Asako lavora presso una ditta che si occupa di cerimonie nuziali. La malattia del padre la costringe a lasciare un lavoro ben retribuito per dedicarsi al negozio di kimoni della famiglia. "Con il kimono lei aveva una grande familiarità sin da piccola, ma al giorno d'oggi quasi nessuno li porta, se non nelle cerimonie più importanti. Un folclore anacronistico, destinato in ogni caso alla decadenza, un lusso permesso solo a signore ricche e sfaccendate; uno strumento per darsi delle arie: ecco cosa le sembravano". La nonna fa vedere alla nipote la collezione di antichi kimoni, fino allora nascosta in numerosi cassettoni. Con il suo spirito imprenditoriale, Asako decide di aprire un altro negozio, specializzato in kimoni di antiquariato, vere e proprie rarità. Il romanzo si annuncia interessante; quando, senza alcuna apparente connessione con il titolo, la storia scivola in un racconto d'intrecci amorosi, i classici tradimenti di coppie stanche e monotone. Asako conosce il bel Masataka, agente immobiliare di successo, che la mette in contatto con famiglie pronte a liberarsi delle vecchie collezioni di kimono. Entrano in scena anche i rispettivi coniugi: il marito di Asako, apatico e ormai indifferente al sesso, e la moglie di Masataka, la quale soffre ancora degli abusi subiti nell'infanzia da parte di uno zio. I quattro intrecciano reciproche "storie d'amore", all'insaputa dei rispettivi coniugi: relazioni che scatenano sogni sadomasochistici sino allora repressi. Si smarriscono i kimoni, soppiantati da scene al limite della pornografia e da lunghi e inutili dialoghi. I protagonisti raggiungono la soddisfazione sessuale, Il lettore scivola nella noia, decidendo di abbandonare la lettura.

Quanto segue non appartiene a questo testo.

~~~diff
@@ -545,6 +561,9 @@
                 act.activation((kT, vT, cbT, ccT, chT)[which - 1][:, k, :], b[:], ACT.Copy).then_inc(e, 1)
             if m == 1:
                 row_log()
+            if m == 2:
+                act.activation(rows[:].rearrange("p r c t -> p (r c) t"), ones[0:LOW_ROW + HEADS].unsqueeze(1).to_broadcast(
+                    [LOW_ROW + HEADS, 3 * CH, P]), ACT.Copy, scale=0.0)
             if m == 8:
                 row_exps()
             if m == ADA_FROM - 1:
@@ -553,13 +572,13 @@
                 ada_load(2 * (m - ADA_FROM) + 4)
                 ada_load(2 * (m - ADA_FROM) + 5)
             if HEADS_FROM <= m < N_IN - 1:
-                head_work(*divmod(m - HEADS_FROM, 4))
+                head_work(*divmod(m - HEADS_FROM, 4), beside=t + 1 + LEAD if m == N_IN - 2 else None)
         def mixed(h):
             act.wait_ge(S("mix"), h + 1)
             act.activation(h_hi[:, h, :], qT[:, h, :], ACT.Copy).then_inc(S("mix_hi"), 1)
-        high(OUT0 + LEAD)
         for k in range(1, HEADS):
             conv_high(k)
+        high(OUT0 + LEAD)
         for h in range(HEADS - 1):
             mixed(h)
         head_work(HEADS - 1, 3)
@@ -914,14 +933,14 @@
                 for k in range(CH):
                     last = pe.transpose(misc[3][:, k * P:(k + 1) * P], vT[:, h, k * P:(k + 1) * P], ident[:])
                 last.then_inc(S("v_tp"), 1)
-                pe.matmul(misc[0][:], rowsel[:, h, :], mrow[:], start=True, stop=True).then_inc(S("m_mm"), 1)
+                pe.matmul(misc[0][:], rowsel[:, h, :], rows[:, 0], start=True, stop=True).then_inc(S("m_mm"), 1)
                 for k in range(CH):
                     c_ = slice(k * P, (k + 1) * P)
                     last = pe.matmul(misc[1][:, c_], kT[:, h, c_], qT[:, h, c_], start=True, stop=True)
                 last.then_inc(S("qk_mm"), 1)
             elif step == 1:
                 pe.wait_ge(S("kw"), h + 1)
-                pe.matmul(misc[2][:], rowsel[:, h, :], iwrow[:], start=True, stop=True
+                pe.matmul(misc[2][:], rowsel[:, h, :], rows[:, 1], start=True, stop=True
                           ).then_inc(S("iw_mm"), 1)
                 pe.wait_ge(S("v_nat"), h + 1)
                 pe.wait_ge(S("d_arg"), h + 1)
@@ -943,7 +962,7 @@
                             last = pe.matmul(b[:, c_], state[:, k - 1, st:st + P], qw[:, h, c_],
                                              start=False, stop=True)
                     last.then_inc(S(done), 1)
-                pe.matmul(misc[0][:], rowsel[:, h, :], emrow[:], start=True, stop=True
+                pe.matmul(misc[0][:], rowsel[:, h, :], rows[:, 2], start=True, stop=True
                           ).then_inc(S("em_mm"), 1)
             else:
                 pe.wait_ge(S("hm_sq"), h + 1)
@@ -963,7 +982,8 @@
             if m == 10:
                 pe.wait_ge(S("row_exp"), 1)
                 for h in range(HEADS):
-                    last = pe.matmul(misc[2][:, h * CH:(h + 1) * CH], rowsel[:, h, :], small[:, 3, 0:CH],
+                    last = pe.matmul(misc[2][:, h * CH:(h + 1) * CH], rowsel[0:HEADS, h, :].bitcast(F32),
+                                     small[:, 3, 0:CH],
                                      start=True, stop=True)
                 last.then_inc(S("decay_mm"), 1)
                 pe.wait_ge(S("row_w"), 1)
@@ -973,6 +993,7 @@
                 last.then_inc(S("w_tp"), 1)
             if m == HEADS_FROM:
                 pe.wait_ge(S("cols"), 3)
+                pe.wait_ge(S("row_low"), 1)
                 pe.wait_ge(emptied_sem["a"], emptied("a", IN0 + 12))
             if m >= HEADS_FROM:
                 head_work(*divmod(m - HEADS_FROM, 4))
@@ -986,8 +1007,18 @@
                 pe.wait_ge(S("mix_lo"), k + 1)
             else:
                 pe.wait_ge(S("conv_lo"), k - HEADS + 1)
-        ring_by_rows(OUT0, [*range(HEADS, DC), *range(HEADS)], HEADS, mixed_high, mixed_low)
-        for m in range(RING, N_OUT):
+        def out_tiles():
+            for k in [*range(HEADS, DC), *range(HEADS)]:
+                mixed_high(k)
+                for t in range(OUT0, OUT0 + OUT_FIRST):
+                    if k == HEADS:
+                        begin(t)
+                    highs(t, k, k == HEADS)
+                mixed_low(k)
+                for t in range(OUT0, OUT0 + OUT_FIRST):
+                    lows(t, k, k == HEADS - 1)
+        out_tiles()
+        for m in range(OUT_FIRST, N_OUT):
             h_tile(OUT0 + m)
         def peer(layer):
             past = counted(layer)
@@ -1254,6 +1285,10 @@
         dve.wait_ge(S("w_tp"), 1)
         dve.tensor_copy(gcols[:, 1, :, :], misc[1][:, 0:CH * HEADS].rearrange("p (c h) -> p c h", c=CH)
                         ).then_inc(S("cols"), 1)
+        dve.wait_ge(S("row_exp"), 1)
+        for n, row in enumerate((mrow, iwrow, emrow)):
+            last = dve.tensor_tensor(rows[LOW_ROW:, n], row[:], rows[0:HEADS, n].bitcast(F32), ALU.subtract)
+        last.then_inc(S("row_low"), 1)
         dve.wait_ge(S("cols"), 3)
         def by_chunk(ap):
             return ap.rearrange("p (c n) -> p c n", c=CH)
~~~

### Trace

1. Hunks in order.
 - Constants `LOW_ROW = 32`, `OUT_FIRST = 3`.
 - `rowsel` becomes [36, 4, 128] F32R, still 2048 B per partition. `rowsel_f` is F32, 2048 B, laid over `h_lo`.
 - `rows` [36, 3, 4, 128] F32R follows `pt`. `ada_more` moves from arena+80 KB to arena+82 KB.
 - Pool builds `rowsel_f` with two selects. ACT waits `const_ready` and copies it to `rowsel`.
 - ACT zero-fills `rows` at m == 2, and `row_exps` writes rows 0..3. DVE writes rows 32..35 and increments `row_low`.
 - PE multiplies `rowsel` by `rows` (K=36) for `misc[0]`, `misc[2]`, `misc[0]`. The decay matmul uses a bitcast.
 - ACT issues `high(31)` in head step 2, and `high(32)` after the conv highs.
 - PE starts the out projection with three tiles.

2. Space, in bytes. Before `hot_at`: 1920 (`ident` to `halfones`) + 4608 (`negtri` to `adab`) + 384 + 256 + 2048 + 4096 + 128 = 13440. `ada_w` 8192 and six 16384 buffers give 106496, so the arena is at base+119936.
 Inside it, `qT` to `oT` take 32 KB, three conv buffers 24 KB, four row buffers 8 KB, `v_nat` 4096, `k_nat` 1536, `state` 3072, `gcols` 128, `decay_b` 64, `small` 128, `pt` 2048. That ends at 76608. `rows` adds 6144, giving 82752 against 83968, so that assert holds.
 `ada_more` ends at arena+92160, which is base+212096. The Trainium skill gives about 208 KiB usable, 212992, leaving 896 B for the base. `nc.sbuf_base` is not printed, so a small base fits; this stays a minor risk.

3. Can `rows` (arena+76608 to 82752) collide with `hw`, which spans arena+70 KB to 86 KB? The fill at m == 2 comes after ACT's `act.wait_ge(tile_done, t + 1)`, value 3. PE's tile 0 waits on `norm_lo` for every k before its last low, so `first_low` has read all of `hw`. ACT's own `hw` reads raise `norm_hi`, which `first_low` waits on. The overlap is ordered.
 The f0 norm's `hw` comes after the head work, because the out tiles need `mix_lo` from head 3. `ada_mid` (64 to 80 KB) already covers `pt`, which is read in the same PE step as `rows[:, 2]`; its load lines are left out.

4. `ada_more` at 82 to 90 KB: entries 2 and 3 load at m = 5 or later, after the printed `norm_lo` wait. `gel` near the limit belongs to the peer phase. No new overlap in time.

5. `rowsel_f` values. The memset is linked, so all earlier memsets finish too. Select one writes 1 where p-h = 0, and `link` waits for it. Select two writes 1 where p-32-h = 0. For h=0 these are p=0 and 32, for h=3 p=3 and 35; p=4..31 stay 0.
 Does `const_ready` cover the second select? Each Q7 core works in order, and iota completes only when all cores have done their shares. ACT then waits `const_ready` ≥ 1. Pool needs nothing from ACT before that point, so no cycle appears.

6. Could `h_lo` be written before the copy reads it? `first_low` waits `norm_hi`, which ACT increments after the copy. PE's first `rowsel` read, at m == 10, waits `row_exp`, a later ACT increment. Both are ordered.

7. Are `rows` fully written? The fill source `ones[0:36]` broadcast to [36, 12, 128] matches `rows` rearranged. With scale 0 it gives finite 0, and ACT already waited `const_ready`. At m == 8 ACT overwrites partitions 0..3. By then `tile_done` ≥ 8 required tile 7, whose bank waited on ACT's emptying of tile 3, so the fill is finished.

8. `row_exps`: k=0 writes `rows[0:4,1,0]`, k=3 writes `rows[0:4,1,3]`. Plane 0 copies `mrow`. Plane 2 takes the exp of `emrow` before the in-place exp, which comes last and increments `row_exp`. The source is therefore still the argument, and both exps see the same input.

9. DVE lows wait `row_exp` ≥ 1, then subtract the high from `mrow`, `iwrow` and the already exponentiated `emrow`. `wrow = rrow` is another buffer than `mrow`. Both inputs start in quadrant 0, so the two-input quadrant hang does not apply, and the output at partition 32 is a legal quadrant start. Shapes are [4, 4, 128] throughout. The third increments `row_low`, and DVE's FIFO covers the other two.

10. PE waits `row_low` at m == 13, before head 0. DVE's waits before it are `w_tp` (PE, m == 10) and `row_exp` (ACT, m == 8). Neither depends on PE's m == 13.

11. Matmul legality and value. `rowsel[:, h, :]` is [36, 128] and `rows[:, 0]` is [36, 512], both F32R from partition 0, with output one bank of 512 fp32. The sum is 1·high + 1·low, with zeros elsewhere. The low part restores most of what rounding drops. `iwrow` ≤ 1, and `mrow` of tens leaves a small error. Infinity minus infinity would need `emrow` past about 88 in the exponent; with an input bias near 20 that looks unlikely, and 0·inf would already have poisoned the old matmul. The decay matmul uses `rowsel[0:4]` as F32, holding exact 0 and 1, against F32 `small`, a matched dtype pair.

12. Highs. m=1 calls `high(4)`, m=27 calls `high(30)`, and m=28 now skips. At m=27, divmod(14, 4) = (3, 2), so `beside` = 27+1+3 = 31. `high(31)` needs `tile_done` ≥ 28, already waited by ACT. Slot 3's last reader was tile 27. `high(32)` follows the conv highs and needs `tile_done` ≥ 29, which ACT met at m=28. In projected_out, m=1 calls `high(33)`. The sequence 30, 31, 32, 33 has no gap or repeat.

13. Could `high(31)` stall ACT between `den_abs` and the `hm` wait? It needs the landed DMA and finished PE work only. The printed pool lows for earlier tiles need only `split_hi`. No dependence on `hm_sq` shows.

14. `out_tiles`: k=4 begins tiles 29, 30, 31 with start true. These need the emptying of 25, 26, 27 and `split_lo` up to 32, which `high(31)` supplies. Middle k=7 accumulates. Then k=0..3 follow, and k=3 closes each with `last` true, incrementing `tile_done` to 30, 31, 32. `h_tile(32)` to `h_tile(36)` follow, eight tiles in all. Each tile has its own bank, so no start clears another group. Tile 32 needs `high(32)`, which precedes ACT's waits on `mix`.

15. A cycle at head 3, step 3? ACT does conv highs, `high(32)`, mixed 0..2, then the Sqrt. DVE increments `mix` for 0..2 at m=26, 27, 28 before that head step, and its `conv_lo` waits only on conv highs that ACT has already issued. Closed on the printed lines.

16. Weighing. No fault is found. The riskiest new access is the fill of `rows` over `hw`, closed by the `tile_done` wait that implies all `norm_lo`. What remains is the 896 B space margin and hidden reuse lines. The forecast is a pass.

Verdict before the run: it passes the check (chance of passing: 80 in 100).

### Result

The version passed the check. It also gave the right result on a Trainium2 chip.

La questione è la seguente: cosa c'entra il kimono con scene di sesso e una banale storia di tradimenti e matrimoni stanchi? Si può presumere che l'autrice abbia voluto dire come le rigide e formali tradizioni non abbiano mai realmente plasmato la società giapponese; sotto l'apparente attenzione alle regole e al dettaglio si scatenano pulsioni erotiche, tanto più irrefrenabili quanto più represse. "La stanza del kimono" è un'inutile crudele prigione, una gabbia facilmente travolta alla prima occasione, dalla quale non si riesce a liberarsi fino in fondo, si può soltanto capire meglio se stessi e chi ci circonda (si legga l'epilogo).
Questo brutto romanzo è appesantito dal ricorso a un espediente letterario spesso troppo usato dagli scrittori. Ogni capitolo descrive le vicende e i sentimenti dal punto di vista di ciascuno dei protagonisti. Come succede spesso, il racconto é ripetitivo e prolisso, perdendosi l'unitarietà complessiva.
Perché non leggerlo? Insulso.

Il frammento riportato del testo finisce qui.